The First National Bank of Boston Excess Benefit Supplemental Employee Retirement Plan (the "Plan") is hereby amended, effective as of June 23, 1994 unless otherwise noted, as follows:


1. Section 2(j) is restated in its entirety as follows:


(j) "Change of Control" means the occurrence of any one of the following events:


(i) a Bank Holding Company Act Control Acquisition; or


(ii) a Twenty-five Percent Stock Acquisition; or


(iii) an Unusual Board Change; or


(iv) a Securities Law Change of Control; or


(v) the stockholders of the Corporation approve a plan of complete
liquidation of the Corporation or an agreement for the sale or
disposition by the Corporation of all or substantially all of
the Corporation's assets (or any transaction having a similar
effect).


2. Section 2(l) is restated in its entirety as follows:


(l) "Continuing Director" means any director (i) who has continuously
been a member of the Board of Directors of the Corporation since not later
than the date of the Plan or (ii) who is a successor of a director
described in clause (i), if such successor (and any intervening successor)
shall have been recommended or elected to succeed a Continuing Director by
a majority of the then Continuing Directors.


3. Section 2(n) is restated in its entirety as follows:


(n) "Securities Law Change of Control" means a change in control of
the Corporation of a nature that would be required to be reported in
response to item 1(a) of Current Report on Form 8-K or item 6(e) of
Schedule 14A of Regulation 14A or any similar item, schedule or form under
the Exchange Act, as in effect at the time of the change, whether or not
the Corporation is then subject to such reporting requirement, including
without limitation a merger or consolidation of the Corporation with any
other corporation, other than (i) a merger or consolidation which would
result in the voting securities of the Corporation outstanding immediately
prior thereto continuing to represent (either by remaining outstanding or
by being converted into voting securities of the surviving or parent
entity) forty-five percent (45%) or more of the combined voting power of
the voting securities (entitled to vote generally for the election of
directors) of the Corporation or such surviving or parent entity
outstanding immediately after such merger or consolidation and which would
result in Continuing Directors immediately prior to such merger or
consolidation constituting more than two-thirds (2/3) of the membership of
the Board of Directors of the Corporation or the board of such surviving or
parent entity immediately after such merger or consolidation or (ii) a
merger or consolidation effected to implement a recapitalization of the
Corporation (or similar transaction) in which no Person acquired twenty-
five percent (25%) or more of the combined voting power of the
Corporation's then outstanding securities.

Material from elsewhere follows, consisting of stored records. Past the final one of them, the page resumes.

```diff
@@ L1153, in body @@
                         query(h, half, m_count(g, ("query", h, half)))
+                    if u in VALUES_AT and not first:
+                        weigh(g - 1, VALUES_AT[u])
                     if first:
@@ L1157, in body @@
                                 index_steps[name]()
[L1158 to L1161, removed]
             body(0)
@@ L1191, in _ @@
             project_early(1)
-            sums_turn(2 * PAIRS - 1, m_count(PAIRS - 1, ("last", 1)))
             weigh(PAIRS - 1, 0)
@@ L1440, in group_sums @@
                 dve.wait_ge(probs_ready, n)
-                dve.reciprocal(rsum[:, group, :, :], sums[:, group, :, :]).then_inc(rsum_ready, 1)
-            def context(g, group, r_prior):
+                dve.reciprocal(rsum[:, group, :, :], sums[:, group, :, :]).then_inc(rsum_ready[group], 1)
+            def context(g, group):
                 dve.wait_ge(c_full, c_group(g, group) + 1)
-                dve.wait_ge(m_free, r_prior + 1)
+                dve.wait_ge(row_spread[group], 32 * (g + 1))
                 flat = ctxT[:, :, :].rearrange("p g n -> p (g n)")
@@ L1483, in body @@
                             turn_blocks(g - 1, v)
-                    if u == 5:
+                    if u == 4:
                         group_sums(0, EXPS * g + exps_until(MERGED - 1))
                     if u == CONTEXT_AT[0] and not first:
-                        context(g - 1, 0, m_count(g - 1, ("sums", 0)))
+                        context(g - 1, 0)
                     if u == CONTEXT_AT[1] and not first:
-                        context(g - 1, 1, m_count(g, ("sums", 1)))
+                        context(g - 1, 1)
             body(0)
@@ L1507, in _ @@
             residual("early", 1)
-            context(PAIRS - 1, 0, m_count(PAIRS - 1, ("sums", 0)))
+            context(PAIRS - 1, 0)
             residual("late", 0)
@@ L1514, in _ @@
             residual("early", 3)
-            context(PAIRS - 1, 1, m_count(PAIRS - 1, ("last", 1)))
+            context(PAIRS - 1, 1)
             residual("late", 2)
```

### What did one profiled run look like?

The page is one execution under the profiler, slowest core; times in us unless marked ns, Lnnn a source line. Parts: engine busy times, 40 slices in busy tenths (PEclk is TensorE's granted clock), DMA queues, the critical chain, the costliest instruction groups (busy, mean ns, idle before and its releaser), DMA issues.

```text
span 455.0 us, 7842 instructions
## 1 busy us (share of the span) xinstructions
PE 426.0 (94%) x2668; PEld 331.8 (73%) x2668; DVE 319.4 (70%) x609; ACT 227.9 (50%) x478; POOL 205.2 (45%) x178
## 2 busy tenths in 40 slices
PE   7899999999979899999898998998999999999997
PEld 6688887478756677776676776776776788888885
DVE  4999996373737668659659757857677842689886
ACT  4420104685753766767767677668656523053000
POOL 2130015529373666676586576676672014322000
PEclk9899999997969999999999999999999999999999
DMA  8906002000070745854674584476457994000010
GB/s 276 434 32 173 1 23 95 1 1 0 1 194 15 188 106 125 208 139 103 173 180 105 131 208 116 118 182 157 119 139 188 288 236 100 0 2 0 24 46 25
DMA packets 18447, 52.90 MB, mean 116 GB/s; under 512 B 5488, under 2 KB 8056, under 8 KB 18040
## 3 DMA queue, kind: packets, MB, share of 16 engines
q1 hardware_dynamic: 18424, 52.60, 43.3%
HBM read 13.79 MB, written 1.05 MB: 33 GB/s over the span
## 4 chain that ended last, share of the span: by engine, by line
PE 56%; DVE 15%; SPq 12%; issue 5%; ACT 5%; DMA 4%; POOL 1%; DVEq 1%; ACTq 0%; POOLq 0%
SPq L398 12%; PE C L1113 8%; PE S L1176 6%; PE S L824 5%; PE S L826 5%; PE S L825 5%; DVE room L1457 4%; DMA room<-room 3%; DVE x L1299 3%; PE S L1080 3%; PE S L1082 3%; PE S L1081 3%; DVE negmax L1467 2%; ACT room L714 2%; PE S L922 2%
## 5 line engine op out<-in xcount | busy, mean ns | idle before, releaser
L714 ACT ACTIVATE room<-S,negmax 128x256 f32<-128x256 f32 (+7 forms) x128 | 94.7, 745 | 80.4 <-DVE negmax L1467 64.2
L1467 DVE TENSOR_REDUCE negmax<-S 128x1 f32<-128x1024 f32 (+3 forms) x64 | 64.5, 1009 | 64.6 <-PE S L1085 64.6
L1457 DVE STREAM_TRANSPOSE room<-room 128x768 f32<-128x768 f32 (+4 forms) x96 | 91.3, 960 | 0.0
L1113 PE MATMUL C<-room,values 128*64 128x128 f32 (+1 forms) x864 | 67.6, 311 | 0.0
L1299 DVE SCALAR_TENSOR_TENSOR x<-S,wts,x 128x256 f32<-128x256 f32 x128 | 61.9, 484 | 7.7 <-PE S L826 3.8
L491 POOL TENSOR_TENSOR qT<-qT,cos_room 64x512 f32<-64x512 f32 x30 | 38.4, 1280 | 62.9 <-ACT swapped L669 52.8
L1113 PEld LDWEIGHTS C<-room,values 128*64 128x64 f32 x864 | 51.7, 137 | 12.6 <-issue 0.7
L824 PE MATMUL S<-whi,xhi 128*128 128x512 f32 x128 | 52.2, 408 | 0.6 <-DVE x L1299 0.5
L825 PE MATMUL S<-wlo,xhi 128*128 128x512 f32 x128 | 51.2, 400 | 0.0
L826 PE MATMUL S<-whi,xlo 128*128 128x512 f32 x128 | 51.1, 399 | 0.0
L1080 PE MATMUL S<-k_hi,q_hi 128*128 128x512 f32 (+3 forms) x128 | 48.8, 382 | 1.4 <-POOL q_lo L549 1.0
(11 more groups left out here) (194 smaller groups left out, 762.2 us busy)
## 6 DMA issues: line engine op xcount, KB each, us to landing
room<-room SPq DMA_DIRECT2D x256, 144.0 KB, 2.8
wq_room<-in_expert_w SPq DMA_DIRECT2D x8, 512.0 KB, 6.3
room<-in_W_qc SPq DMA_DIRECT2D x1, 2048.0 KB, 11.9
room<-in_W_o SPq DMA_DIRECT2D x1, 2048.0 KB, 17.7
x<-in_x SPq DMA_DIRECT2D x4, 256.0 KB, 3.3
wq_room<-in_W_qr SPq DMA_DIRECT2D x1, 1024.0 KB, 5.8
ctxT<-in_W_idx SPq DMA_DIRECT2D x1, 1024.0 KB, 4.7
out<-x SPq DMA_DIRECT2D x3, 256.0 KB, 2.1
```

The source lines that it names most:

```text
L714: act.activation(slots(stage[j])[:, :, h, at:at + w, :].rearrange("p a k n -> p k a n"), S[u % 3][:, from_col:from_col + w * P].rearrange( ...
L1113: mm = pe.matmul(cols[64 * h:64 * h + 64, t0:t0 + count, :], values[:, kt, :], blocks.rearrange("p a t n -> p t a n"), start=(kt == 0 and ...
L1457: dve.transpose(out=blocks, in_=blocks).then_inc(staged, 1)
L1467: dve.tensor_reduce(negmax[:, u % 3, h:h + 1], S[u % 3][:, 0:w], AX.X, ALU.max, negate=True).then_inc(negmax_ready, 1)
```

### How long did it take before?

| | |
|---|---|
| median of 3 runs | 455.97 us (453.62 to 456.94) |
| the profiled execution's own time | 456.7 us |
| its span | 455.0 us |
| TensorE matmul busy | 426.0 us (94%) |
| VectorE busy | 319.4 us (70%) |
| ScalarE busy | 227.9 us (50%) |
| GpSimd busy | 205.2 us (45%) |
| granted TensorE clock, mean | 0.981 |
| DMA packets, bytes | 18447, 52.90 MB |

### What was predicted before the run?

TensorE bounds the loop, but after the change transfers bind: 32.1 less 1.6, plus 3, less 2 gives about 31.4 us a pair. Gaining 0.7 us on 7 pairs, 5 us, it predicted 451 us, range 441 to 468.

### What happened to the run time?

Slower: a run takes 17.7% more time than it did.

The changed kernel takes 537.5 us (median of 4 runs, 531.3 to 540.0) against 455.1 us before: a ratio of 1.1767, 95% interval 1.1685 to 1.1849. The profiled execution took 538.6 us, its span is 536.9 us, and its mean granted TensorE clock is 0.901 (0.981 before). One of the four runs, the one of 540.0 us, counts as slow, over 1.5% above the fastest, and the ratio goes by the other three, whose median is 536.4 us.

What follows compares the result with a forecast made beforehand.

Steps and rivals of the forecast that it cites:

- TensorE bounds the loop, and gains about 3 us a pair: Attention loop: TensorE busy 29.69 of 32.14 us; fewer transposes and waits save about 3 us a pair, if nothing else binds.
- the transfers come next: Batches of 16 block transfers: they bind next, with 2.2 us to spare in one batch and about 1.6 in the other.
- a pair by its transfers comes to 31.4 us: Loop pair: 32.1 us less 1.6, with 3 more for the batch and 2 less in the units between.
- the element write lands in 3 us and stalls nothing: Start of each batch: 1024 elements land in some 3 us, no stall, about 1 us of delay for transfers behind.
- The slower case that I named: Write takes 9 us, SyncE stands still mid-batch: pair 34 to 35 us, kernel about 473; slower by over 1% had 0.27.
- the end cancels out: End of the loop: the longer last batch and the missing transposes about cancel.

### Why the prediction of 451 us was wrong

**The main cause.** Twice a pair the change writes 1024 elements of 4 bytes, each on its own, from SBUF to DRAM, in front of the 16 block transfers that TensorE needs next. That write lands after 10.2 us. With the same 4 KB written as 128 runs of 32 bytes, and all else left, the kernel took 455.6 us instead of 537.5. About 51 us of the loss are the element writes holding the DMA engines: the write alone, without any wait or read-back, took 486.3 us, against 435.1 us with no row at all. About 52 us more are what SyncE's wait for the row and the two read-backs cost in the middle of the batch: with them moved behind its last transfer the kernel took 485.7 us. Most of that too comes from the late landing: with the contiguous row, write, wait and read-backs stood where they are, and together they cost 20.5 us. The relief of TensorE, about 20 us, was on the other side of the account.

4. Section 2(o) is restated in its entirety as follows:


(o) A "Twenty-Five Percent Stock Acquisition" occurs when any Person
is or becomes the Beneficial Owner, directly or indirectly, of securities
of the Corporation representing twenty-five percent (25%) or more of the
combined voting power of the Corporation's then outstanding voting
securities. "Person" has the meaning given in Section 3(a)(9) of the
Exchange Act, as modified and used in Sections 13(d) and 14(d) thereof;
however, a Person shall not include (i) the Corporation or any of its
subsid-


iaries, (ii) a trustee or other fiduciary holding securities under an
employee benefit plan of the Corporation or any of its subsidiaries, (iii)
an underwriter temporarily holding securities pursuant to a registered
offering of such securities in accordance with an agreement with the
Corporation, or (iv) a corporation owned, directly or indirectly, by the
stockholders of the Corporation in substantially the same proportions as
their ownership of stock of the Corporation. "Beneficial Owner" has the
meaning defined in Rule 13d-3 under the Exchange Act.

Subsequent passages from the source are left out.